Deleting specific elements and children from an entire xml file



  • I have a problem slightly more complex than a recent help request entitle “Deleting specific string from entire xml file”.
    I have a large xml file like “Original.gpx” below and I wish to use XML tools plugin (XSL Transformation) to generate something like “Result.gpx” also below…

    Original.gpx is …
    <?xml version=‘1.0’ encoding=‘UTF-8’ standalone=‘yes’ ?>
    <gpx version=“1.1” creator=“OsmAnd+” xmlns=“http://www.topografix.com/GPX/1/1” >
    <trk>
    <trkseg>
    <trkpt lat=“45.4652056” lon="-73.6961991">
    <ele>27.57</ele>
    <time>2017-05-27T21:13:09Z</time>
    <hdop>4.0</hdop>
    <extensions>
    <speed>24.5</speed>
    </extensions>
    </trkpt>
    <trkpt lat=“45.4643226” lon="-73.6958728">
    <ele>30.57</ele>
    <time>2017-05-27T21:13:12Z</time>
    <hdop>3.0</hdop>
    <extensions>
    <speed>25.25</speed>
    </extensions>
    </trkpt>
    </trkseg>
    </trk>
    </gpx>

    Result.gpx is…
    <?xml version=‘1.0’ encoding=‘UTF-8’ standalone=‘yes’ ?>
    <gpx version=“1.1” creator=“OsmAnd+” xmlns=“http://www.topografix.com/GPX/1/1” >
    <trk>
    <trkseg>
    <trkpt lat=“45.4652056” lon="-73.6961991">
    <ele>27.57</ele>
    <time>2017-05-27T21:13:09Z</time>
    <hdop>4.0</hdop>
    </trkpt>
    <trkpt lat=“45.4643226” lon="-73.6958728">
    <ele>30.57</ele>
    <time>2017-05-27T21:13:12Z</time>
    <hdop>3.0</hdop>
    </trkpt>
    </trkseg>
    </trk>
    </gpx>

    I summary I want to remove the element <extensions></extensions>, including its children (<speed></speed> or others). I used the XSL file below to transform it but did not have any success. Actually the transformation does not change anything to the file :-(

    Transform.xsl file is…
    <xsl:stylesheet version=“1.0” xmlns:xsl=“http://www.w3.org/1999/XSL/Transform”>
    <xsl:template match="@|node()">
    xsl:copy
    <xsl:apply-templates select="@
    |node()"/>
    </xsl:copy>
    </xsl:template>
    <xsl:template match=“extension”/>
    </xsl:stylesheet>

    Any idea on what is wrong with it?



  • Hello, @daniel-bégin,

    You’re wrong, daniel :-)) Not more difficult., indeed !
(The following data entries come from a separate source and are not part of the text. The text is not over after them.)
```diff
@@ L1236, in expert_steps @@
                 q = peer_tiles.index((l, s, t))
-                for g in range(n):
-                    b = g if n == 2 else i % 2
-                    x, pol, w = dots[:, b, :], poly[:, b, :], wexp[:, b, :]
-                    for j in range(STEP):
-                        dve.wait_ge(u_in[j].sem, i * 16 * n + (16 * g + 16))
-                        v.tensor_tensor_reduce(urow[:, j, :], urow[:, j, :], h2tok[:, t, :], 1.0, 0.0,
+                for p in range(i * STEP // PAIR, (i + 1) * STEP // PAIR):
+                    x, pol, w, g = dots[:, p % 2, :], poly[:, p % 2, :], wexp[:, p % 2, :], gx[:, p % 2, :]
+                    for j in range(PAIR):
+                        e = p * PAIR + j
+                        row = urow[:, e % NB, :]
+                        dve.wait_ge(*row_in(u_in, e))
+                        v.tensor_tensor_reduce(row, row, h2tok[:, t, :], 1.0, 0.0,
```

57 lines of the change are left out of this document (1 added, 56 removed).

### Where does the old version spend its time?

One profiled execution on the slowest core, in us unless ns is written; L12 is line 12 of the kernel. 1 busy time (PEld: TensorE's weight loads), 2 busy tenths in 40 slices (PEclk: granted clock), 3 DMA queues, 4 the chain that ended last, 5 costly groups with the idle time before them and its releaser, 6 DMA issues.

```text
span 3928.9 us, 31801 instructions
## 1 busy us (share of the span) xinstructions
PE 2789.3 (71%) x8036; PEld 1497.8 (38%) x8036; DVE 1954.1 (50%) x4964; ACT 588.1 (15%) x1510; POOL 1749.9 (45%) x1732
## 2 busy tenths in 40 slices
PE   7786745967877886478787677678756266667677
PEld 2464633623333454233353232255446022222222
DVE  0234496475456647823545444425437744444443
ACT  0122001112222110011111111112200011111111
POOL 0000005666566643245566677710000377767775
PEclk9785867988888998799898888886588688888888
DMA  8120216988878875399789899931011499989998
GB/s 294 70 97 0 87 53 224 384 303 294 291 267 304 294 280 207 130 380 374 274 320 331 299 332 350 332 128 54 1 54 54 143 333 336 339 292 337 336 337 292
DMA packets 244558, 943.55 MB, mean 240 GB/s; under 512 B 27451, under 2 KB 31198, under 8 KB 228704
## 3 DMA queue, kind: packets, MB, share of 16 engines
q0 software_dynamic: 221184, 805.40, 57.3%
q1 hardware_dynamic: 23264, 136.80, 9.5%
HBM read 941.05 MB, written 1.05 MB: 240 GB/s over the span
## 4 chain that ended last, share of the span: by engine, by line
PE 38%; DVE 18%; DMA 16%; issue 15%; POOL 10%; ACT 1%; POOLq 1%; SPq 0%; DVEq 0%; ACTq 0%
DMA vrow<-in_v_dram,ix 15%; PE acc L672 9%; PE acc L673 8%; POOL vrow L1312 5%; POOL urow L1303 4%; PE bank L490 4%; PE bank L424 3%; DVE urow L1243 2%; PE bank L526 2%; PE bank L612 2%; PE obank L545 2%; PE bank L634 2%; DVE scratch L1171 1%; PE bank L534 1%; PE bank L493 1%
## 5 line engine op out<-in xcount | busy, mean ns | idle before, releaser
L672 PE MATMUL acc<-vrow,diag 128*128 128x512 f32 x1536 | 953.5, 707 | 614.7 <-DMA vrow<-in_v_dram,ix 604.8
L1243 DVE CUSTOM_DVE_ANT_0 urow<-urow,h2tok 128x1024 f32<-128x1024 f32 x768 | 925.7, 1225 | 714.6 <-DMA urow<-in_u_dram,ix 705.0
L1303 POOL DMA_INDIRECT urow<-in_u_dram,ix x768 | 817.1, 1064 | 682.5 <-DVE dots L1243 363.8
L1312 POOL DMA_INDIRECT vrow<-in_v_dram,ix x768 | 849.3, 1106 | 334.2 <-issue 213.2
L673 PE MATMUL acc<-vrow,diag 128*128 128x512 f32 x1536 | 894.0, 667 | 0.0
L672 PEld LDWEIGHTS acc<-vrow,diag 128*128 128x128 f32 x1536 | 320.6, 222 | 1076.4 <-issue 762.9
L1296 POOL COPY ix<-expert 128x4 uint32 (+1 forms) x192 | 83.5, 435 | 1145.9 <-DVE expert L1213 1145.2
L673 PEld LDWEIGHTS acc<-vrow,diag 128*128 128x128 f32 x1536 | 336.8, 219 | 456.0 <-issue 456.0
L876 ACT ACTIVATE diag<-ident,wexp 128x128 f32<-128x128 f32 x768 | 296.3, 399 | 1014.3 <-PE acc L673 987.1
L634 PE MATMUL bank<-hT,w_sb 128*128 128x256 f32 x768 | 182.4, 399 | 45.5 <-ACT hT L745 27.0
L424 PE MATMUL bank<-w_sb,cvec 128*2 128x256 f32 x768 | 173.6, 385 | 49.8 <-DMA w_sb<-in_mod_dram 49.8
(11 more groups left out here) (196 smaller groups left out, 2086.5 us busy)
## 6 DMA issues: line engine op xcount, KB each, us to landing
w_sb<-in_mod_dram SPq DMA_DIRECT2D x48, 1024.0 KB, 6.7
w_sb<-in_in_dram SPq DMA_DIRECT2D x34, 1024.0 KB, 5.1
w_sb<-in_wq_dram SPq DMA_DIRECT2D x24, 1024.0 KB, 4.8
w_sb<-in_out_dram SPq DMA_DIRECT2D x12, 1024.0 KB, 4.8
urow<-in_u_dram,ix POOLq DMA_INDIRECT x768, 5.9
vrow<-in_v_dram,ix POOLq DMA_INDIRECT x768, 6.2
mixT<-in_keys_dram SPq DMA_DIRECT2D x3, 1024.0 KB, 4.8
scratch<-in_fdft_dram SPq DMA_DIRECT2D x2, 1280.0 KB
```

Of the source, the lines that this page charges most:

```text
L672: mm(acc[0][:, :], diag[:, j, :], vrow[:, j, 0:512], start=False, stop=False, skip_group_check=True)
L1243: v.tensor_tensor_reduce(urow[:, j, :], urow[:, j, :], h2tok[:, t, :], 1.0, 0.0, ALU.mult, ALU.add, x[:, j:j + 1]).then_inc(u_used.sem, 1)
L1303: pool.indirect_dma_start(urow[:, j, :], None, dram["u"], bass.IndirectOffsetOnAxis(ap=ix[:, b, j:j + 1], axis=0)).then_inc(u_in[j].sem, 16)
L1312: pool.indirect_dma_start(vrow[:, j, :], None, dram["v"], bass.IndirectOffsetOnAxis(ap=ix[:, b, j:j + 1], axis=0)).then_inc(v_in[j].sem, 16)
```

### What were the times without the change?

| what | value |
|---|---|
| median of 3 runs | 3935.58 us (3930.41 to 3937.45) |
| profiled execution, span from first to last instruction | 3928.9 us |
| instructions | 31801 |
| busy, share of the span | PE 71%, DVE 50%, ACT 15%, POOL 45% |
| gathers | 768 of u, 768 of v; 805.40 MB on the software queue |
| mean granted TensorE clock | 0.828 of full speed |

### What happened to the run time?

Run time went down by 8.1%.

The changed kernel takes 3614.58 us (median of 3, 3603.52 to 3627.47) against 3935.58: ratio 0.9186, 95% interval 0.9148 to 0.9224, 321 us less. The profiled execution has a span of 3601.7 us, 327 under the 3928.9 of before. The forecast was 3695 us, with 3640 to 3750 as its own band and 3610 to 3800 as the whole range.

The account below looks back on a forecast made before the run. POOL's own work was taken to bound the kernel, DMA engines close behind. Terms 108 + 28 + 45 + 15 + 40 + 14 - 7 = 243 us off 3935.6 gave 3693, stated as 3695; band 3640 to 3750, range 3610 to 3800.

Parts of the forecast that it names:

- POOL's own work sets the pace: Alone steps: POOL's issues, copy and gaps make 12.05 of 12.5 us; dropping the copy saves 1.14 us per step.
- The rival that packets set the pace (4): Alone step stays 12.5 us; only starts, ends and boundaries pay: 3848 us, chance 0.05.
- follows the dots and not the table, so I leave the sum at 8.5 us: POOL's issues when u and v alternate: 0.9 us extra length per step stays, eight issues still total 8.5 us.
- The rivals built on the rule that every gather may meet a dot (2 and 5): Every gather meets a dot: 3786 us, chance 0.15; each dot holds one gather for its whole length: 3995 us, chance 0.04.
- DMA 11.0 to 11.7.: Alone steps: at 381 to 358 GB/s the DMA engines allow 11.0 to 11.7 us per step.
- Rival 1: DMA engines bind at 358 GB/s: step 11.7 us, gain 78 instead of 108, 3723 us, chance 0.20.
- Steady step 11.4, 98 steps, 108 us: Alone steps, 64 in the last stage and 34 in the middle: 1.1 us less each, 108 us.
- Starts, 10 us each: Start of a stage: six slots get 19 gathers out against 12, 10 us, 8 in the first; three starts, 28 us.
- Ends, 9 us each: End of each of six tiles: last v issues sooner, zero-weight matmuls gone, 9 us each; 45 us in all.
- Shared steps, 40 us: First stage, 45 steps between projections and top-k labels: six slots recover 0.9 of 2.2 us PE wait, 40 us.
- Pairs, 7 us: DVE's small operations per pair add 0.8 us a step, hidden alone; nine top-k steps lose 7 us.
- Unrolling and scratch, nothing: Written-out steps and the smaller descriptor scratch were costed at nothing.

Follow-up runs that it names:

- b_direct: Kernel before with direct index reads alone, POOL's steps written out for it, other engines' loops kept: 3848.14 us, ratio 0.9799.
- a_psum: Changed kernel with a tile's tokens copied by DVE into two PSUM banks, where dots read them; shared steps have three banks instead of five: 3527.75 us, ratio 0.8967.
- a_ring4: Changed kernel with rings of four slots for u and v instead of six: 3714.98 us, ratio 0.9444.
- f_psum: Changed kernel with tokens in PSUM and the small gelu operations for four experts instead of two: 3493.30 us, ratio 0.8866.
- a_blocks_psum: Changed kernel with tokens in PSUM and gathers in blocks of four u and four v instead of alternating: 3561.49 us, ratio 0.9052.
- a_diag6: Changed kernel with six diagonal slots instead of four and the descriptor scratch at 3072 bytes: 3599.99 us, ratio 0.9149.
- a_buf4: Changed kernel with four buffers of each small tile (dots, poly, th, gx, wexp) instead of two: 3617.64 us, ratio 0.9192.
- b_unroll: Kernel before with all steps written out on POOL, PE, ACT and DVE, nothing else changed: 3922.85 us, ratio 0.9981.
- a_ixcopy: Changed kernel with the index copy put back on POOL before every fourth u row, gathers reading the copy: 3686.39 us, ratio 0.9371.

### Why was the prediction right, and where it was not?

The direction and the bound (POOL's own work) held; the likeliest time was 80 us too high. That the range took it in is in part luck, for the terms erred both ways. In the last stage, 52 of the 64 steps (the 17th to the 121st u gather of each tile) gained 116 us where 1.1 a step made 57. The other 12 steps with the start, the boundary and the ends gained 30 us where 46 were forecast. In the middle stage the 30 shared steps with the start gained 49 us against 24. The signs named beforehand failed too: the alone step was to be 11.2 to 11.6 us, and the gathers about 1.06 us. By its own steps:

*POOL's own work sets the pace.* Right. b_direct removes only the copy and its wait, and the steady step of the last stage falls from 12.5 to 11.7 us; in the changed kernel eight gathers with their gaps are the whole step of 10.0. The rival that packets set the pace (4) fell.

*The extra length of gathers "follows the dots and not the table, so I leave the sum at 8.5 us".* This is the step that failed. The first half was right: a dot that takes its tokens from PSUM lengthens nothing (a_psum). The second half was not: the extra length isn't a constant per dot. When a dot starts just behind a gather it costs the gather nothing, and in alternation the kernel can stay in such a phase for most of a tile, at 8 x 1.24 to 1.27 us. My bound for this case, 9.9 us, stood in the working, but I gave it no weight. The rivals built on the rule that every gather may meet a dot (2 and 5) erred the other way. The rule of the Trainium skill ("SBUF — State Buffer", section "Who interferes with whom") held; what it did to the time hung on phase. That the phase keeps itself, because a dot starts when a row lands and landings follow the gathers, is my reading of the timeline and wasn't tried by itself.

    Just use this search regex (?s-i)<extensions>.+?</extensions>\R, with the Regular expression option checked and an empty replacement zone ! and click on the Replace All button


    Notes :

    What this regex means ?. Well :

    • At beginning, the modifier -i forces the search to be NON insensitive ( => search of the word extensions, with that exact case ) and the modifier s means that special dot . characters match, absolutely, any character ( Standard AND EOL characters )

    • The parts <extensions> and /<extensions>, simply, match the literal strings <extensions> and </extensions>

    • The regex part .+?, located between, matches the shortest non-empty range of any characters, between the strings <extensions> and </extensions>

    • Finally, the \R syntax, among other characters, matches the EOL character(s) ( Windows \r\n, or Unix \r ), located after the string /<extensions>

    • As the replacement part is empty, all complete lines, between the strings <extensions> and </extensions>, included, are deleted

    Cheers,

    guy038

    P.S. :

    Just notice that the slightly different regex (?s-i)<extensions>.+</extensions>\R, without the exclamation mark, would select the longest range of characters between two strings <extensions> and </extensions>.

    So, this range would start at the first string <extensions> of your file and end at the last string </extensions> of your file !



  • Thank guy038, Clever! I’ll use it :-)

    However, (in case I have a really more complex manipulation to do!-), is it possible to do the above using XSL transformation from the XML Tools plugin?